Things you need to know about marketing promotions

Special marketing deals could kill customer loyalty.

Most companies use special offers or promotions to attract new customers and kick sales up a notch.

For the most part, special deals use price as the hook and are time based to encourage people to make a fast purchase decision.

“For the next three months subscribe to our wireless service and get a free LED TV” is a common promotion offered by many as a way to acquire new wireless customers.

These offers are dangled in the face of a potential NEW customer; THEY receive the free TV.

On the other hand, someone who has been a loyal wireless customer for 10 years gets NADA even though they have supported the company to the tune of thousands of dollars.

This is crazy.

Special offers should be placed at the feet of your loyal customers FIRST. It’s an awesome way to thank people for their ongoing support and return the favour with a token of your appreciation. Think about it as re-investing (in them) some of the revenue they have generously given you over the years.

But companies rarely use promotions this way.

They don’t want to take the revenue hit from current customers taking advantage of the savings; they don’t feel it is necessary to offer the promotion it to loyal customers to encourage them to stay.

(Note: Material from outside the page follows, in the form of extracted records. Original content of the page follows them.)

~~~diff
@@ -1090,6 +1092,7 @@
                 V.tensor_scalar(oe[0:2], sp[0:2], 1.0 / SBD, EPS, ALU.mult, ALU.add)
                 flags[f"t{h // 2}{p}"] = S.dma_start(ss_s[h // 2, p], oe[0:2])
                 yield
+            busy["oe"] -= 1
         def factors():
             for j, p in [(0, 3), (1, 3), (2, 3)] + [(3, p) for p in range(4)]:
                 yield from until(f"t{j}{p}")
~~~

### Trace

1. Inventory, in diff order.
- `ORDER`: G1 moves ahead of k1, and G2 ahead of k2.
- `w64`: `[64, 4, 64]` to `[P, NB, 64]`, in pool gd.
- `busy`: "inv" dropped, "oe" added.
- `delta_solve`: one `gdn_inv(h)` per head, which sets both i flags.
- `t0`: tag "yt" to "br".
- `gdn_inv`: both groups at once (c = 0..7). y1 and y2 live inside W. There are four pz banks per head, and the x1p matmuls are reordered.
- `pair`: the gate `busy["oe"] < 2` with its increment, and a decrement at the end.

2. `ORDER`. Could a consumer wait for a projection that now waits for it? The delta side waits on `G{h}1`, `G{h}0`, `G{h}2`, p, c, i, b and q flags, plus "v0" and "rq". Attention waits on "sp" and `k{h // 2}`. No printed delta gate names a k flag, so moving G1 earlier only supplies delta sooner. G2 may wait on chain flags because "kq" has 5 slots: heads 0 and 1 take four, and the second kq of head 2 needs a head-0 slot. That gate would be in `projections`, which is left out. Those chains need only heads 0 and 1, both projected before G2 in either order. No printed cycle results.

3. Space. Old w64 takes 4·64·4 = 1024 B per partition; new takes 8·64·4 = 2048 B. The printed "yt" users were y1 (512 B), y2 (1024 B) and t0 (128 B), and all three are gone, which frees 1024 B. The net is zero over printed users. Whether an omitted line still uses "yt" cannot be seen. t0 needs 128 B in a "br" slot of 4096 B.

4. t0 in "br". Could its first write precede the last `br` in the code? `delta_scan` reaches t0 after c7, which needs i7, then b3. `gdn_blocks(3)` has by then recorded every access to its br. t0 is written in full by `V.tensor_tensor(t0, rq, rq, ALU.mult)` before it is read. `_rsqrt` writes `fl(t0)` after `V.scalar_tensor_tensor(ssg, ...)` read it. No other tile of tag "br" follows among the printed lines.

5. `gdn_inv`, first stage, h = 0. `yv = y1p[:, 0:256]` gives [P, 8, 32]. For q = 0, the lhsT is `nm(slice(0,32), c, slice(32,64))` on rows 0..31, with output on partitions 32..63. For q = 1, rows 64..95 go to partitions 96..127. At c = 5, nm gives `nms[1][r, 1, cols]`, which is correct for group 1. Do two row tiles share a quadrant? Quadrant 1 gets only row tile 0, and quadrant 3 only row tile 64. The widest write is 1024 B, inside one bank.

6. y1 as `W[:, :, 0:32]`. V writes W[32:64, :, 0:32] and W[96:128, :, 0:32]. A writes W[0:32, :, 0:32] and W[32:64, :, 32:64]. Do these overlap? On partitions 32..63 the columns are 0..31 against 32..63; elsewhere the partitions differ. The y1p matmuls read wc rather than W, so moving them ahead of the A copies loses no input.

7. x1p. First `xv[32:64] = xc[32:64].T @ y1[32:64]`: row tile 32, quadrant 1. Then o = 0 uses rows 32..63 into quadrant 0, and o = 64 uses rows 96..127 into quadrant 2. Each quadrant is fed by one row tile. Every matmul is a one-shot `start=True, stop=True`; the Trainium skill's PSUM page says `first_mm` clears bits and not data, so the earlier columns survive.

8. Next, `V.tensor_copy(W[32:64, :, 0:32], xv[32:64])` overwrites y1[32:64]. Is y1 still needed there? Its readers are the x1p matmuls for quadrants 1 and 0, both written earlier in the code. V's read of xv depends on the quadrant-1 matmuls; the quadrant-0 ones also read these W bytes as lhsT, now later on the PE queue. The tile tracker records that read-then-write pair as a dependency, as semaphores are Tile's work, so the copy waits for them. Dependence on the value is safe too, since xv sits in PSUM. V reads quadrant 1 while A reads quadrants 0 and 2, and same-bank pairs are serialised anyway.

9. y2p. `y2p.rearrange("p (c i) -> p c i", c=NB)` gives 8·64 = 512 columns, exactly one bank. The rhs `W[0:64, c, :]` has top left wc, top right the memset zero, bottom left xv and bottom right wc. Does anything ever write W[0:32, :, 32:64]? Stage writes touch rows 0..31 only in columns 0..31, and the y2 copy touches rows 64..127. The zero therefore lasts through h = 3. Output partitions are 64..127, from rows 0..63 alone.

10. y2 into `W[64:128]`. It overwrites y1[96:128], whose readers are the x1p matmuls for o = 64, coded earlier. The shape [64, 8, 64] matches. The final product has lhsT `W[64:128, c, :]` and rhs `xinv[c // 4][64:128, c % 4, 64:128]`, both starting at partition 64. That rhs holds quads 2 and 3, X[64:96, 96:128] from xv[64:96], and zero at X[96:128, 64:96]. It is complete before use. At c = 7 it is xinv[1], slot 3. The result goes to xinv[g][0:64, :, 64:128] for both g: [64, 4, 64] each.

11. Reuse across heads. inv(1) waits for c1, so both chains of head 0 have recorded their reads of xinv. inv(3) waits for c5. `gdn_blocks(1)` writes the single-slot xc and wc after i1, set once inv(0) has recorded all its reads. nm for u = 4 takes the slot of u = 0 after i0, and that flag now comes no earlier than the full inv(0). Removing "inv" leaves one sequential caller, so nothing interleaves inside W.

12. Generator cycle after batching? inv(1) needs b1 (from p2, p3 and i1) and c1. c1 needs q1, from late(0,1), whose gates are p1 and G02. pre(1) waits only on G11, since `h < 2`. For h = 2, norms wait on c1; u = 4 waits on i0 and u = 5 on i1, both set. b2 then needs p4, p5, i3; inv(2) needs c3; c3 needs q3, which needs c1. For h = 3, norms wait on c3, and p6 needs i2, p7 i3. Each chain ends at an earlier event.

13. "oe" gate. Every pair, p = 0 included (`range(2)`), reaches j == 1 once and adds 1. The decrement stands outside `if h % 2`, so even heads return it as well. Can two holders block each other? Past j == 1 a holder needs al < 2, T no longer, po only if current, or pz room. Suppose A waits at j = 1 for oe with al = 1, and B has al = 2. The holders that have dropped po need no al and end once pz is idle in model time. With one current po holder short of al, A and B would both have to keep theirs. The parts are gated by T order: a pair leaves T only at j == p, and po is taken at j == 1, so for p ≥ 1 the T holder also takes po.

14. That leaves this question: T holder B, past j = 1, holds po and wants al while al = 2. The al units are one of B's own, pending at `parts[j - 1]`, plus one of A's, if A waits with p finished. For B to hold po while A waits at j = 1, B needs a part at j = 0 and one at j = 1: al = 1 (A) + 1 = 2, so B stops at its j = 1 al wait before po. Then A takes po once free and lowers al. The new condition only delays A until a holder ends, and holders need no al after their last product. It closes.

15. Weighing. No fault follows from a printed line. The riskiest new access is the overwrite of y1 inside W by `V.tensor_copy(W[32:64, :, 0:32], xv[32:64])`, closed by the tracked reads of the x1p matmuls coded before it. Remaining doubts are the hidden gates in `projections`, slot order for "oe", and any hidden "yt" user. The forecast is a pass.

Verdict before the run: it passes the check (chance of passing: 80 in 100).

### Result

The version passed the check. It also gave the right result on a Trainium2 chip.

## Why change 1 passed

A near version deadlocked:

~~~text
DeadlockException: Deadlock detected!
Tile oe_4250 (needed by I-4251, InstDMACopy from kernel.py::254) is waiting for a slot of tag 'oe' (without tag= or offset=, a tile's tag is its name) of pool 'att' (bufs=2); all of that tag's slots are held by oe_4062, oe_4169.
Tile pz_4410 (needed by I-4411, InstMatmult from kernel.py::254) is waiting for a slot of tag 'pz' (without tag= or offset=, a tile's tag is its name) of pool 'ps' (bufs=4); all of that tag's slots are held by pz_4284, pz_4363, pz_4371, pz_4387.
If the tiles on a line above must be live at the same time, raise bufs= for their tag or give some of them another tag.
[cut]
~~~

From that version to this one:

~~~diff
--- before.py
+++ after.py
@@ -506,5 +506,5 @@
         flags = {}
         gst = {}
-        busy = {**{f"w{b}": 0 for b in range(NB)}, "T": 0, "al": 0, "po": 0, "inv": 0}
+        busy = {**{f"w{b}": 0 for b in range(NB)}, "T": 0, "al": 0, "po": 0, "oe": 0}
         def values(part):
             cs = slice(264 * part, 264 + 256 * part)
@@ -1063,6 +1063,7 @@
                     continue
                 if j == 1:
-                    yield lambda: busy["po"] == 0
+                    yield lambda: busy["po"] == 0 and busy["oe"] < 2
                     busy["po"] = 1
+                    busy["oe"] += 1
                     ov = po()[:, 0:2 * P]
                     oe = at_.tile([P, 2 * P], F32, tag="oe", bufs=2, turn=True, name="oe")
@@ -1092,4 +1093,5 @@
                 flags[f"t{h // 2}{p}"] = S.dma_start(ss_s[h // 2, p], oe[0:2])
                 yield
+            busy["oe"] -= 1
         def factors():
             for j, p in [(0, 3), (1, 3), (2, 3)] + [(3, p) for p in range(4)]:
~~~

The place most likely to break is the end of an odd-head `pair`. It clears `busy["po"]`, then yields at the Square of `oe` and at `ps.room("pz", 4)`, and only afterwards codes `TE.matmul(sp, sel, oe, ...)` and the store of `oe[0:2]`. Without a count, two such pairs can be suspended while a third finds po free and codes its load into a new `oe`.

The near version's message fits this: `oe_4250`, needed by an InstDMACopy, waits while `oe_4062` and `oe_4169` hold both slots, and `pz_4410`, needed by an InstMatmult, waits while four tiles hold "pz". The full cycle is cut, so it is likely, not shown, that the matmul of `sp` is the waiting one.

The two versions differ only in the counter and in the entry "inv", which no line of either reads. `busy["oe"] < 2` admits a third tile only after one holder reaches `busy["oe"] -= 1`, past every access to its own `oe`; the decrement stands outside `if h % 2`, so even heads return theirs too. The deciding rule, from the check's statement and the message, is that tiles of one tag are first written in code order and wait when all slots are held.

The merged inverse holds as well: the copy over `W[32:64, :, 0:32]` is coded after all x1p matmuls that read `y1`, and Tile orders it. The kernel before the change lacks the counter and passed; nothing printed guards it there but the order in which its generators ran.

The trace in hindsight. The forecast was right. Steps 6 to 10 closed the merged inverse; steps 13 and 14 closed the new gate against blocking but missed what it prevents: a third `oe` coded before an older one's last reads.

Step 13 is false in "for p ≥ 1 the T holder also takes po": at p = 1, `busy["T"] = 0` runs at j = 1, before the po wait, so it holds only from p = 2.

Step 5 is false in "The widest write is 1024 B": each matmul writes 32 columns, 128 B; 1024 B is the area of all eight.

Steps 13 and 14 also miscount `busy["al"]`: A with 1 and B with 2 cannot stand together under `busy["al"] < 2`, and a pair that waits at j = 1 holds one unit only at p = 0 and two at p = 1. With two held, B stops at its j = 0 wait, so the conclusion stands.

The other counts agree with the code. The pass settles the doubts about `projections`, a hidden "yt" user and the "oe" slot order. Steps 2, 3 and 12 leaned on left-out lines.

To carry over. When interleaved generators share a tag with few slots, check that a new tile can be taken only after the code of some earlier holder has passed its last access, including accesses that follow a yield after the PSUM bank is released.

And if an exiting customer takes the deal they don’t believe it stimulates new sales.


These are bogus arguments for a number of reasons:

1. Offering something special to your loyal fans will surprise and delight them. They will stay loyal to you as long as you serve them well. And they will act as your best advertisers by telling the story to others about how great you are. Revenue will GROW as a result. Ever done an NPV on a customer who has been with you for 10 years?

2. If you DON’T include them they will find out. They will know that they are not included in the deal and they will be angry and feel neglected. They might leave you, but for sure they will talk you up to their friends and family as a selfish organization that does not care about their loyal customers. They will “slander your brand”; shouting out your lack of integrity and honesty.

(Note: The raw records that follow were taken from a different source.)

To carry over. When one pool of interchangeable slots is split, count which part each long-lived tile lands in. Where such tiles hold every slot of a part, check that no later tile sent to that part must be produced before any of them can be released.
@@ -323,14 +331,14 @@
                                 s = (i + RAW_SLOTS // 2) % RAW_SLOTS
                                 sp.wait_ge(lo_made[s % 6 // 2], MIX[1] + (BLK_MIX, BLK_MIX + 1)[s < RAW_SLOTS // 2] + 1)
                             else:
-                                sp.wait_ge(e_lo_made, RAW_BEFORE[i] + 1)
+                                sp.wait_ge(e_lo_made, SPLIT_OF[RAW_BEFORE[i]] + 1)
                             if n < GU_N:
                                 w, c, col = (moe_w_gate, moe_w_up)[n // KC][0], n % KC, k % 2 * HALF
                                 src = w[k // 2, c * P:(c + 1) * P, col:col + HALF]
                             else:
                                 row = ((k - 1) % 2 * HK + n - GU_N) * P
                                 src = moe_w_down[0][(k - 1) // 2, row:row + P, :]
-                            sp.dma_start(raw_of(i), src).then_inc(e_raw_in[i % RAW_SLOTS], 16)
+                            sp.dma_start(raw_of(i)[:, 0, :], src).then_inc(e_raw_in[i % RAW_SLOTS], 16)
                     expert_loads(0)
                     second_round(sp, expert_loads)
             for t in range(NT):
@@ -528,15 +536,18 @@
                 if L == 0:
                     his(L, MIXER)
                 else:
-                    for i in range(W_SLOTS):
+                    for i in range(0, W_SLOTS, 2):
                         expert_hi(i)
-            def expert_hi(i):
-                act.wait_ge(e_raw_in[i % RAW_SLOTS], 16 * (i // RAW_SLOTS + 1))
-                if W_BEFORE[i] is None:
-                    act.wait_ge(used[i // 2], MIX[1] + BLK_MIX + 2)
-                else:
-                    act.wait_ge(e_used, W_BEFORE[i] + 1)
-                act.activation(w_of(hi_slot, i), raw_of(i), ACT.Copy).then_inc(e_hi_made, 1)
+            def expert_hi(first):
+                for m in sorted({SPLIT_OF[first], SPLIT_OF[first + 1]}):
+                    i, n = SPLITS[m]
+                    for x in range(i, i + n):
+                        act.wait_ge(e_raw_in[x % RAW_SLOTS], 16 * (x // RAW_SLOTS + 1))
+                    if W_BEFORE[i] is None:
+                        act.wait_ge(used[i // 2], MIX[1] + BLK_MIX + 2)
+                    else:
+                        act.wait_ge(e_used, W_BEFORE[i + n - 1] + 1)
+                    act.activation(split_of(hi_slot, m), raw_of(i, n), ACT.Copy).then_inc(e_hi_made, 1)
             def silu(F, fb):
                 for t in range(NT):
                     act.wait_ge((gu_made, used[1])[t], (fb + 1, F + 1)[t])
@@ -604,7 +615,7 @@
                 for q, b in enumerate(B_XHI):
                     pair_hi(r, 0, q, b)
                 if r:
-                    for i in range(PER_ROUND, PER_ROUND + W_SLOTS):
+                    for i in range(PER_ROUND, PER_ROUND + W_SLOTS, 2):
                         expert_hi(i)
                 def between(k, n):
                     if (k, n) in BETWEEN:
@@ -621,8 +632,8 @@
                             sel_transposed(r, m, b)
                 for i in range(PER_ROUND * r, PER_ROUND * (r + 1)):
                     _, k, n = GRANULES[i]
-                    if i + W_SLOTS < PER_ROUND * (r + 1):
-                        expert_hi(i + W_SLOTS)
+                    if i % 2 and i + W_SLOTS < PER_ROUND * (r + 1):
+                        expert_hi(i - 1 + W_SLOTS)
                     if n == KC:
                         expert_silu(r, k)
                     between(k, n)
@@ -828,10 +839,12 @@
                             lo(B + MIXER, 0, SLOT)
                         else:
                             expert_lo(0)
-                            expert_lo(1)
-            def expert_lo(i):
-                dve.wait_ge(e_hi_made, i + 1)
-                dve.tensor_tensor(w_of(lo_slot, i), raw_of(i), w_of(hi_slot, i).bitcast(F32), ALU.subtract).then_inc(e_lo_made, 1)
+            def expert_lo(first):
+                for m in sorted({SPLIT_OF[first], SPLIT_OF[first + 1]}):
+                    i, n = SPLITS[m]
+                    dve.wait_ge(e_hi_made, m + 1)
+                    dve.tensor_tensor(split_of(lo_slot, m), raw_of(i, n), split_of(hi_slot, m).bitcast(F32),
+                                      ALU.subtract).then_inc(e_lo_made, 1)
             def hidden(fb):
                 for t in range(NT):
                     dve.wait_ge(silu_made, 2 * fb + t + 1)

3. If your special deal attracts someone because of their thirst for your low price, what makes you think they won’t leave you for a better offer? A special targeted at “switchers” is also fuel for more switching. Then you have realized zero return on your promotion investment AND you have given your current customers reason to leave.

4. Investing in your loyal customer base ALWAYS makes sense. You’re not reducing your margins by offering them the special deal, you’re reinvesting some of your margins in them to maintain their loyalty. Why do companies buy back their own shares?

It’s time organizations re-think the strategy behind “the special deal”.

Any way you cut it, the deal strategy for new customer acquisition is risky; go for the sure thing in the long run.

Show people why they should stay with you.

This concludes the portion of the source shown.